Reform UK is reportedly stepping up its efforts to woo business. This week the Times reported that Nigel Farage is due to meet Sir Jim Ratcliffe, the billionaire chemicals magnate, merely weeks after the Reform leader met with Andrew Bailey, the Governor of the Bank of England.
Ratcliffe may well be open to Reform’s pitch, and with a personal fortune comfortably north of £20 billion, the Ineos CEO would certainly be a valuable donor — or even supporter. He has been fiercely critical of the government’s Net Zero policies, which would surely be quickly binned in the event that Farage formed a government.
But the broader question of whether or not Reform could become the next “party of business” is an interesting one, and Labour’s experiences give us a broad idea of how it would play out.
Prior to the general election, Labour put a lot of effort into impressing the business community. Rachel Reeves sought out meetings with City financiers and tried to persuade them that a Labour government would never allow the kind of Liz Truss-style meltdown that occurred under the Tories.
Since then, however, the backlash has been fierce. At one ConservativeHome panel I hosted at this week’s Tory conference in Manchester, Sasha Lord — a Labour donor and member who served for years as Andy Burnham’s Night Tsar — publicly called on Keir Starmer to resign.
Lord accused the Prime Minister of ignoring business. But I suspect many also feel tricked; they were promised an economically serious, business-friendly government and received instead, within months, a job-destroying hike in employers’ national insurance that seemed redolent of the very worst of old Labour.
Why did this happen? It wasn’t because Starmer and Reeves are hardcore socialists who deliberately lied about their intentions. Rather, it’s because they were both too timid to risk their poll lead by putting unpopular tax policies in their manifesto and, worse still, supremely complacent about the scale of the challenge facing them when they entered office. Labour sources say that the leadership genuinely thought that getting the Conservatives out and the grown-ups back in the room would somehow deliver growth.
All of this feels extremely plausible as a blueprint for how the first year of a Reform government would play out. Like Labour before 2024, Farage and his allies too often exhibit the same dangerous combination of cowardice and complacency. They shy away from difficult realities about the public finances whilst assuming that things like immigration can be fixed in short order.
Now that doesn’t make Reform particularly worse than the major parties.
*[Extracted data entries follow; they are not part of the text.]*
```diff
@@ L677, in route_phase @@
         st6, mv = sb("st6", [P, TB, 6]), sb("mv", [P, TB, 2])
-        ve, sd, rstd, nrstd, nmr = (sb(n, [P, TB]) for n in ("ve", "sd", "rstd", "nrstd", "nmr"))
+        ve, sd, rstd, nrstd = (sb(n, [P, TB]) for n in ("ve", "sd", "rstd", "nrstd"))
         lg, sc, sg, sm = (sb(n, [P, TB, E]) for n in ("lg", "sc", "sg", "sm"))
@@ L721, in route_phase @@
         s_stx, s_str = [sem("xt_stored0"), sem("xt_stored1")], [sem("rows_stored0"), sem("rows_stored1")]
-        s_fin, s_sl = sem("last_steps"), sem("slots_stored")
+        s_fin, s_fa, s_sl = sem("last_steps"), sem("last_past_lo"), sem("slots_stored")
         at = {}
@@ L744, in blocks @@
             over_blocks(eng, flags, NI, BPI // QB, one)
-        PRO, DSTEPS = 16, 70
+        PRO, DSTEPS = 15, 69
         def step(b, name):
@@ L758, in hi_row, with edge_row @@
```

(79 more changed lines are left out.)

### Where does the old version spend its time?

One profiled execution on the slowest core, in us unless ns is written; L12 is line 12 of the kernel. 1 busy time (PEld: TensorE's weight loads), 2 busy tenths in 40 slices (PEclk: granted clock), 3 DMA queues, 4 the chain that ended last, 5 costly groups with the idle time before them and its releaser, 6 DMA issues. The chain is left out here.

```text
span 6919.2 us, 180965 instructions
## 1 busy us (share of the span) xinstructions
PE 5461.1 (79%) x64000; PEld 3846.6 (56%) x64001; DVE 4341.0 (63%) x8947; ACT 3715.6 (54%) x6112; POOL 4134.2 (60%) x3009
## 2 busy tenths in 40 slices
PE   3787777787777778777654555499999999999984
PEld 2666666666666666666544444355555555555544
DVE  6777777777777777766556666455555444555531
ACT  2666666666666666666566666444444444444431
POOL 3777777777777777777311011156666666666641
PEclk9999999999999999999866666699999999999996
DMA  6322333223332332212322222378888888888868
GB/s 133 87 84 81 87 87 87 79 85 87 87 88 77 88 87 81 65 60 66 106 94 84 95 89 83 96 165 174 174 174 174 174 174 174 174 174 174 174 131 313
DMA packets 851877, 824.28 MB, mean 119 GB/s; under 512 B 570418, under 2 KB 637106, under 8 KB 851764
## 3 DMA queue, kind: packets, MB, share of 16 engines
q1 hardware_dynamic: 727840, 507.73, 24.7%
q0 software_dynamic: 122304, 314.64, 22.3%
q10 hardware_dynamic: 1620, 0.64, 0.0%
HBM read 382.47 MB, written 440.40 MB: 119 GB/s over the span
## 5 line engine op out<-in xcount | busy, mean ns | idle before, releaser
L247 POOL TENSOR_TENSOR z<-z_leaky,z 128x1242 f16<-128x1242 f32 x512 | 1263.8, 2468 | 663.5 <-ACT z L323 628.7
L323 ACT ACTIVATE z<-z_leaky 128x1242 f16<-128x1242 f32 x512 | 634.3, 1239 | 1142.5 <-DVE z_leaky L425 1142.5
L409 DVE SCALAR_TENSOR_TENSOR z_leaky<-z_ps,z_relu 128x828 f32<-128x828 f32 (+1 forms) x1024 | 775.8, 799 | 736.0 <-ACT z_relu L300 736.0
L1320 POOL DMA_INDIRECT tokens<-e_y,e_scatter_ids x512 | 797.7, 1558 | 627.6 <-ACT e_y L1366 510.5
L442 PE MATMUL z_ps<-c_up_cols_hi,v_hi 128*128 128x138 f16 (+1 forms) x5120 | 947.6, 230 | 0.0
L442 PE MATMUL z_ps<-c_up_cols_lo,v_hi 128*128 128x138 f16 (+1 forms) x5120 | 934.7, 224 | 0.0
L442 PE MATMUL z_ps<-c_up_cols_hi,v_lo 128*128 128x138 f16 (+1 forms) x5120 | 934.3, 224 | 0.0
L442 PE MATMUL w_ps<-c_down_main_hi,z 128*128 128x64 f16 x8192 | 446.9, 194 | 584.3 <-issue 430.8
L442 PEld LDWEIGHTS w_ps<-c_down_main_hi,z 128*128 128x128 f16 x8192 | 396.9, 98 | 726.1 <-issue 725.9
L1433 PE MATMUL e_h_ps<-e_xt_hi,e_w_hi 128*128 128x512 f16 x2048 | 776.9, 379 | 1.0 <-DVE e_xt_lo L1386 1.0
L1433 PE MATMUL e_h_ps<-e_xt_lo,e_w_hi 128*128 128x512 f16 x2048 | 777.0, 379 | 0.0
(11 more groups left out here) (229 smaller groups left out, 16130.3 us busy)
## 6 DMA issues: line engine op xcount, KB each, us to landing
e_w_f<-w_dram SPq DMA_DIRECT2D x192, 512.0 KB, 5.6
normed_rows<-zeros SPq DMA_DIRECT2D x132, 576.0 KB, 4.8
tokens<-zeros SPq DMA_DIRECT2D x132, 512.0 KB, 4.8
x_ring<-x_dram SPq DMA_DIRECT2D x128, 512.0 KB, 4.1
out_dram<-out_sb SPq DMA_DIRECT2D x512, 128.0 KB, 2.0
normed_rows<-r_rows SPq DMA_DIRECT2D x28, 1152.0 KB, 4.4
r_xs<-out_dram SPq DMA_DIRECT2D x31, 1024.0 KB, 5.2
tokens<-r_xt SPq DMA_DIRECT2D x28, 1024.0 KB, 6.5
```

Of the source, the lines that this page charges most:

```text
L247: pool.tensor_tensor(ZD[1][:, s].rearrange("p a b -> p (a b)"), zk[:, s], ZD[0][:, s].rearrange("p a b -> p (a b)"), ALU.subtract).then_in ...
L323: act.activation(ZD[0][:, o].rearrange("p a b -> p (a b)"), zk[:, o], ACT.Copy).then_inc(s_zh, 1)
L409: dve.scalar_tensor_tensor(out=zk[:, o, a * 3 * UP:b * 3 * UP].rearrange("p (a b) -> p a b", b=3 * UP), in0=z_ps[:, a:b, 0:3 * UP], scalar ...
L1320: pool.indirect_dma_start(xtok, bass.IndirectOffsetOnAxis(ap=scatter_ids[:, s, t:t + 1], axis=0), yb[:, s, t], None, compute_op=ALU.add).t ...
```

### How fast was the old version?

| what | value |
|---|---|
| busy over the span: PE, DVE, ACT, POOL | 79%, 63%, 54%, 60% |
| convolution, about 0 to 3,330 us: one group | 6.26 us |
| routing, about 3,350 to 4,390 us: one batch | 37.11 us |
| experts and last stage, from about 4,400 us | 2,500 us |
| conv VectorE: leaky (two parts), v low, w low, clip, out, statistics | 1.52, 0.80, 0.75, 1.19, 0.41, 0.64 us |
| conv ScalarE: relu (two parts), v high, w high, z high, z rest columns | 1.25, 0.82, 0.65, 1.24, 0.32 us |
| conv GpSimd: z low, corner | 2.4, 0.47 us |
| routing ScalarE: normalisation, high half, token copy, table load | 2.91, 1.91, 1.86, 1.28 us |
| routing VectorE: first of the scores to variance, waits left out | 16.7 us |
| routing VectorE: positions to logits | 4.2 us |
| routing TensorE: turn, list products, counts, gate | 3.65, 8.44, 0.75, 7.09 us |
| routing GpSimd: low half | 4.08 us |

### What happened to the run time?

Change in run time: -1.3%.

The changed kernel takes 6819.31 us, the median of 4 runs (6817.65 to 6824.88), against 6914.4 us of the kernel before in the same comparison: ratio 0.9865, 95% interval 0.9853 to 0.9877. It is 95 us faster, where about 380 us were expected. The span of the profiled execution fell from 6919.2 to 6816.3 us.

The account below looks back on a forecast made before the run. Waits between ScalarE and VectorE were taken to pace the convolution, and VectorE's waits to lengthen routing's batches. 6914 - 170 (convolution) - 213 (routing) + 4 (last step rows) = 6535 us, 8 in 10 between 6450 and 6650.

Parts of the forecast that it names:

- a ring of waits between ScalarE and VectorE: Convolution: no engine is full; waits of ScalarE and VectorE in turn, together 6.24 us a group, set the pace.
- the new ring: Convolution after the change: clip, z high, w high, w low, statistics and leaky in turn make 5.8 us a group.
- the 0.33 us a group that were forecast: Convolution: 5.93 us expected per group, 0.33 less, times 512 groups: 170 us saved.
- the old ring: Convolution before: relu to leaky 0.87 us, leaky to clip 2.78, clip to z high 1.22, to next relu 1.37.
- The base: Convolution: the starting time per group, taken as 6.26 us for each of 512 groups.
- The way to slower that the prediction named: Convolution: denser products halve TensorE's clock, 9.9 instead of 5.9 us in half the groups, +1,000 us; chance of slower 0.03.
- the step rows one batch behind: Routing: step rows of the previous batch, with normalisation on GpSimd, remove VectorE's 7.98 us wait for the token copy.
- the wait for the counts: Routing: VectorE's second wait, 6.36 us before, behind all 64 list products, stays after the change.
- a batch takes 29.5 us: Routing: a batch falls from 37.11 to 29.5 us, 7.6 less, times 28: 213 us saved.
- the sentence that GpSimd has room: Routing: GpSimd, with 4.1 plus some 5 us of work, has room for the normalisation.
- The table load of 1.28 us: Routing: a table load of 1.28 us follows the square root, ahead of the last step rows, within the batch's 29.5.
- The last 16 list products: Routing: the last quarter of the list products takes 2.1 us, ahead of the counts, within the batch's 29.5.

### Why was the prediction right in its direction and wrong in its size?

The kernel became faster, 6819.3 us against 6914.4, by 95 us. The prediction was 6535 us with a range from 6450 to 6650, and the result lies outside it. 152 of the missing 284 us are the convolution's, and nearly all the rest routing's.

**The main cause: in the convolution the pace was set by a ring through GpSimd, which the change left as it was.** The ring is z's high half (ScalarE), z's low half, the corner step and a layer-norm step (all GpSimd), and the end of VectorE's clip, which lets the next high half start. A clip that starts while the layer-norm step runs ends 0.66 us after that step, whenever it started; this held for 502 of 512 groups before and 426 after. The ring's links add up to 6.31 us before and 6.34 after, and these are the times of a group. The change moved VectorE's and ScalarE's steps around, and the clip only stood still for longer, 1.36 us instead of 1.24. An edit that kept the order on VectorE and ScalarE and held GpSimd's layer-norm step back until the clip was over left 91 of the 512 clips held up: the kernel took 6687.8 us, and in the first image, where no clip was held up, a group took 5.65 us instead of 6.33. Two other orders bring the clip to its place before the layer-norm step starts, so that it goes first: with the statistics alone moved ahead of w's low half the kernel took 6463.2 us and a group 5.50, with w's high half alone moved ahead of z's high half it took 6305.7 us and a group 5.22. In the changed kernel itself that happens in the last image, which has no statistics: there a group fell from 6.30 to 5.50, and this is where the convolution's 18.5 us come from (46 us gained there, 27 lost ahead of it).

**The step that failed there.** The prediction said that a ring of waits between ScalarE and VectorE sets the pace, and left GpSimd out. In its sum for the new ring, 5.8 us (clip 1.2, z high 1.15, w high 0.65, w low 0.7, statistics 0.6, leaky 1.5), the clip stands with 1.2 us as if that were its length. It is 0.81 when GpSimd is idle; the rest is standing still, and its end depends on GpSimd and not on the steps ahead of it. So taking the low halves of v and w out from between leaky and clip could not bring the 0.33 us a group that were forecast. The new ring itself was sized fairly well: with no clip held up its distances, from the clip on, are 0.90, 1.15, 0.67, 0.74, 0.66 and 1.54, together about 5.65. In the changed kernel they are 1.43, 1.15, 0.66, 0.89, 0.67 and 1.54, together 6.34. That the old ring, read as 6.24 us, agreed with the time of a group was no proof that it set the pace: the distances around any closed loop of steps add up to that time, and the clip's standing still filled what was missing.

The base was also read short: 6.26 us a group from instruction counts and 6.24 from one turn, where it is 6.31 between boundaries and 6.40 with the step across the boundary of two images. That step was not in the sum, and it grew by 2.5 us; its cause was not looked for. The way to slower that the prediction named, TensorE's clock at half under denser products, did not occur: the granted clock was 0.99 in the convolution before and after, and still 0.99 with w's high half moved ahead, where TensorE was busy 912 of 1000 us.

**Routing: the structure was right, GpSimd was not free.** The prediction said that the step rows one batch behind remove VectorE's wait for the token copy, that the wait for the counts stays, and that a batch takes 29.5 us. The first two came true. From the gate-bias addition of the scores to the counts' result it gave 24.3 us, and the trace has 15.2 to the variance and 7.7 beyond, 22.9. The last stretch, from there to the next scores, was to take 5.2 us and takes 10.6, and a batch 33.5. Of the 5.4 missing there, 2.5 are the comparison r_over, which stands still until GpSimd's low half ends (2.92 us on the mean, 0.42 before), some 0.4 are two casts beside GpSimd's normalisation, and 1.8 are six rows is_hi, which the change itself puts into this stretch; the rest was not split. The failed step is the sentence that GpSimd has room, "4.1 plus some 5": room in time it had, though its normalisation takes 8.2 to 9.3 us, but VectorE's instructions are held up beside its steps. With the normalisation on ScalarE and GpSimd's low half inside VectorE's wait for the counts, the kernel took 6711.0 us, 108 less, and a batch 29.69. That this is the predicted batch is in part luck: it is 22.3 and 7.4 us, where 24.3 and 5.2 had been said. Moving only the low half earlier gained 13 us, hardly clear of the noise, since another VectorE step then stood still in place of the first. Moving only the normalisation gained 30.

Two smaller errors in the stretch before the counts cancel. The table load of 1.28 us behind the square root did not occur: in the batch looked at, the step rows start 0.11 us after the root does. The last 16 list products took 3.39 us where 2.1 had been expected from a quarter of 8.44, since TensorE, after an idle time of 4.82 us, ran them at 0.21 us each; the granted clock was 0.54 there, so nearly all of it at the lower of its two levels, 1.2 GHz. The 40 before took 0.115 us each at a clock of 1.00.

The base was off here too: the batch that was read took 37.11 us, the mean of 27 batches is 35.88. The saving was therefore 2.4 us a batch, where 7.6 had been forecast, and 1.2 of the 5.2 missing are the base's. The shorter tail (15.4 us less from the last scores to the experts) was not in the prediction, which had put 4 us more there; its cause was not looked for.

But being an established party hasn’t saved Labour, and a Farage government would have the additional disadvantage of being a new party with an unproven reputation and a predilection — in areas such as vaccines — towards crankery.
If Reform UK ever takes office, it will find itself in more or less the same position Reeves did: trapped between irresponsible promises, runaway spending obligations on things like the NHS, social care, and pensions, and a stagnant tax base. There won’t be nearly enough “woke waste” to service Reform’s promises, and bigger structural cuts to things like Civil Service numbers, whilst perfectly feasible, will prove more difficult and more time-consuming than expected. For example, redundancy packages and legal challenges could stifle those plans almost entirely.
That will leave a Reform chancellor having to find ways to balance the books — especially as the bond markets are likely to be very jumpy about having a new and wholly unproven party at the helm. That in turn means more broken promises, be it in the form of unpopular spending cuts, unpopular tax rises, or both.